咱们把adlist list 和 lv_ll拉到一起,做个对比
对比内容 | adlist | list | lv_ll |
---|---|---|---|
链表本身 | 创建时分配内存 | 外部传入(用静态动态用户选择) | 创建时分配 |
链表数据 | 用户创建传入指针 | 用户创建 | 和链表一起创建 |
实际上list所有内容都是由外部传入,它本身是仅仅关注链表的操作内容。这种方式优点就在于无论使用静态(数组)还是动态(malloc)内存都是可以用户自定义的。
在adlist的时候, 链表的内存使用了malloc。不用再用户端角度考虑传入了,但是void* value还是需要传入。如果这里是局部变量的指针就会导致出现野指针的危险,使用时应当注意。
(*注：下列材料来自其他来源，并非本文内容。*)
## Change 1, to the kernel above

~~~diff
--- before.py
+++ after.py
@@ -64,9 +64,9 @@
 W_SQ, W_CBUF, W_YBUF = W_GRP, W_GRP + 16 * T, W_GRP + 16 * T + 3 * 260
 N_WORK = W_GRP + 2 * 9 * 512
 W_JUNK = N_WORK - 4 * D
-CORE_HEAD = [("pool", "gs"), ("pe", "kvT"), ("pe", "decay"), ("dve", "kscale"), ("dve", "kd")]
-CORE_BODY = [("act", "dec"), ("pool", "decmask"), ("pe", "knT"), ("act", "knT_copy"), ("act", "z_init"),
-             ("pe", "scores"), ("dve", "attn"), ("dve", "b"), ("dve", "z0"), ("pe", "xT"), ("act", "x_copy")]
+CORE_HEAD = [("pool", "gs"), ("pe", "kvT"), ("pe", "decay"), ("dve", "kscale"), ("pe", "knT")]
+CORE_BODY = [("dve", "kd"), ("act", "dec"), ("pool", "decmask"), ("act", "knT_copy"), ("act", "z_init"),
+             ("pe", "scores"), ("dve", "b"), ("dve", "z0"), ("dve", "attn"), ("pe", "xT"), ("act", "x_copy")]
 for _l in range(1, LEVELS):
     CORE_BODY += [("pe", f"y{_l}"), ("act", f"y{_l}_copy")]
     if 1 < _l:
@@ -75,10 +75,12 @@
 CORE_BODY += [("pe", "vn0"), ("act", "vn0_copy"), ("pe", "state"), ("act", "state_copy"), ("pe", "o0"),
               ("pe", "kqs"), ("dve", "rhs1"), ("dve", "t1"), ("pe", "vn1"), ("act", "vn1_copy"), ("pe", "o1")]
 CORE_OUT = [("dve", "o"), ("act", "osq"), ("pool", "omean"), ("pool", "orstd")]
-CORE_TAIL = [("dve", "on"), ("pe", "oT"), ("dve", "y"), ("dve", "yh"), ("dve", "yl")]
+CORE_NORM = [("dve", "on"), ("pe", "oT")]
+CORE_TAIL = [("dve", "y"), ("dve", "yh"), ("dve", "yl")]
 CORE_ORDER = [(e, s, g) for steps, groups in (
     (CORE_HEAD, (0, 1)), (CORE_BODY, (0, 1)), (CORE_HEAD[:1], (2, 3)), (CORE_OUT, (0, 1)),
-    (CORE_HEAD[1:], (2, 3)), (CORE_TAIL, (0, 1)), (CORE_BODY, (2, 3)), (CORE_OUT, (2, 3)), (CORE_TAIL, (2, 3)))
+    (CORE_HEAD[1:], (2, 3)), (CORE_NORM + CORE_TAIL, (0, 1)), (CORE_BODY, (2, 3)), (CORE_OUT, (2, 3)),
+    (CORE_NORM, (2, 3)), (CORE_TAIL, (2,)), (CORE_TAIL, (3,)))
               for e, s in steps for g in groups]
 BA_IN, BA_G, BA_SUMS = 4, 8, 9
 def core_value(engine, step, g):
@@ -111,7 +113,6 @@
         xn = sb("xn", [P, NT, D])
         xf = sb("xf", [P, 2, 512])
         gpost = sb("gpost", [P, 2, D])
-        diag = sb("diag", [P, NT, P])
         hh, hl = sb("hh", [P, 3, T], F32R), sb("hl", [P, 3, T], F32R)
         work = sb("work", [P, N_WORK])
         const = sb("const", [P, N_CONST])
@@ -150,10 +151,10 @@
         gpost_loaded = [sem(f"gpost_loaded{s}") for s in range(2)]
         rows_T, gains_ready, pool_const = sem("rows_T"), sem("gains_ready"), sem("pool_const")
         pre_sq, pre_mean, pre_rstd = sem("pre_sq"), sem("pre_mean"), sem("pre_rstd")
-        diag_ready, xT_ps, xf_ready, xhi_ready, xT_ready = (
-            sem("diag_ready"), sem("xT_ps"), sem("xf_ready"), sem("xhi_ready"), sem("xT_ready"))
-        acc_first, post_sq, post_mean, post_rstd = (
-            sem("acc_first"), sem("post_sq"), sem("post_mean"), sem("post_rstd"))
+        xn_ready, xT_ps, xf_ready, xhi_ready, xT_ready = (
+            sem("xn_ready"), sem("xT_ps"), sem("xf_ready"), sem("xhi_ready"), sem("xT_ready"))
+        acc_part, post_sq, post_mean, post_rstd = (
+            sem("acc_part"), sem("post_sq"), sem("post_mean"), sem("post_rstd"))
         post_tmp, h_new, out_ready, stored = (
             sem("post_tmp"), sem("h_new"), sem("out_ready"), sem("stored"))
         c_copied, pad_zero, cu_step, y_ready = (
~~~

lv_ll则非同寻常的做法,在初始化的时候会固定好你每个节点的value大小。让我们来看看它链表头是啥样的:
c
/** Dummy type to make handling easier*/
typedef uint8_t lv_ll_node_t;
/** Description of a linked list*/
typedef struct {
uint32_t n_size;
lv_ll_node_t * head;
lv_ll_node_t * tail;
} lv_ll_t;
这里链表头里面有保存每个节点的大小倒是不惊讶。但是这个uint8_t *类型的头尾节点着实和我们之前接触到的链表有所不同。我们继续看看它初始化在做什么:
c
void lv_ll_init(lv_ll_t *ll_p, uint32_t node_size)
{
ll_p->head = NULL;
ll_p->tail = NULL;
#ifdef LV_ARCH_64
/*Round the size up to 8*/
node_size = (node_size + 7) & (~0x7);
#else
/*Round the size up to 4*/
node_size = (node_size + 3) & (~0x3);
#endif
ll_p->n_size = node_size;
}
从初始化开始我们来对比一下三者不同的点:
list的结构, 无论是头还是节点,都只用同一个数据结构list_t。遍历的时候判断结尾也是判断下一个是否等于头,是双向循环链表:
adlist则是有它专属的头list,和节点listNode两种对象
节点本质上是双向链表,遍历到next为NULL的时候结束遍历
从初始化上来看,我们的主角应该也是adlist这样的,所以初始化是NULL。计算node_size 这里是根据架构进行字节对齐(不足32bit或者64bit的算32bit或64bit)。这样不会出现内存对齐的意外。
接下来看看lv_ll_ins_tail的源码:
c
/**
* Add a new tail to a linked list
* @param ll_p pointer to linked list
* @return pointer to the new tail
*/
void *lv_ll_ins_tail(lv_ll_t *ll_p)
{
lv_ll_node_t *n_new;
n_new = malloc(ll_p->n_size + LL_NODE_META_SIZE);
if (n_new != NULL) {
node_set_next(ll_p, n_new, NULL); /*No next after the new tail*/
node_set_prev(ll_p, n_new, ll_p->tail); /*The prev. before new is the old tail*/
if (ll_p->tail != NULL) { /*If there is old tail then the new comes after it*/
node_set_next(ll_p, ll_p->tail, n_new);
}
ll_p->tail = n_new; /*Set the new tail in the dsc.*/
if (ll_p->head == NULL) { /*If there is no head (1. node) set the head too*/
ll_p->head = n_new;
}
}
return n_new;
}
这里就是一个技巧点。之前说了lvgl的链表不仅仅将链表使用malloc申请好了,也将你value使用malloc申请好了。这里的节点数据结构实际上是隐藏的,本质上是一个uint8_t的next一个uint8_t类型的prev。所以这里malloc的大小是之前设置好的vlaue的size大小加上"元节点"大小。
c
#define LL_NODE_META_SIZE (sizeof(lv_ll_node_t *) + sizeof(lv_ll_node_t *))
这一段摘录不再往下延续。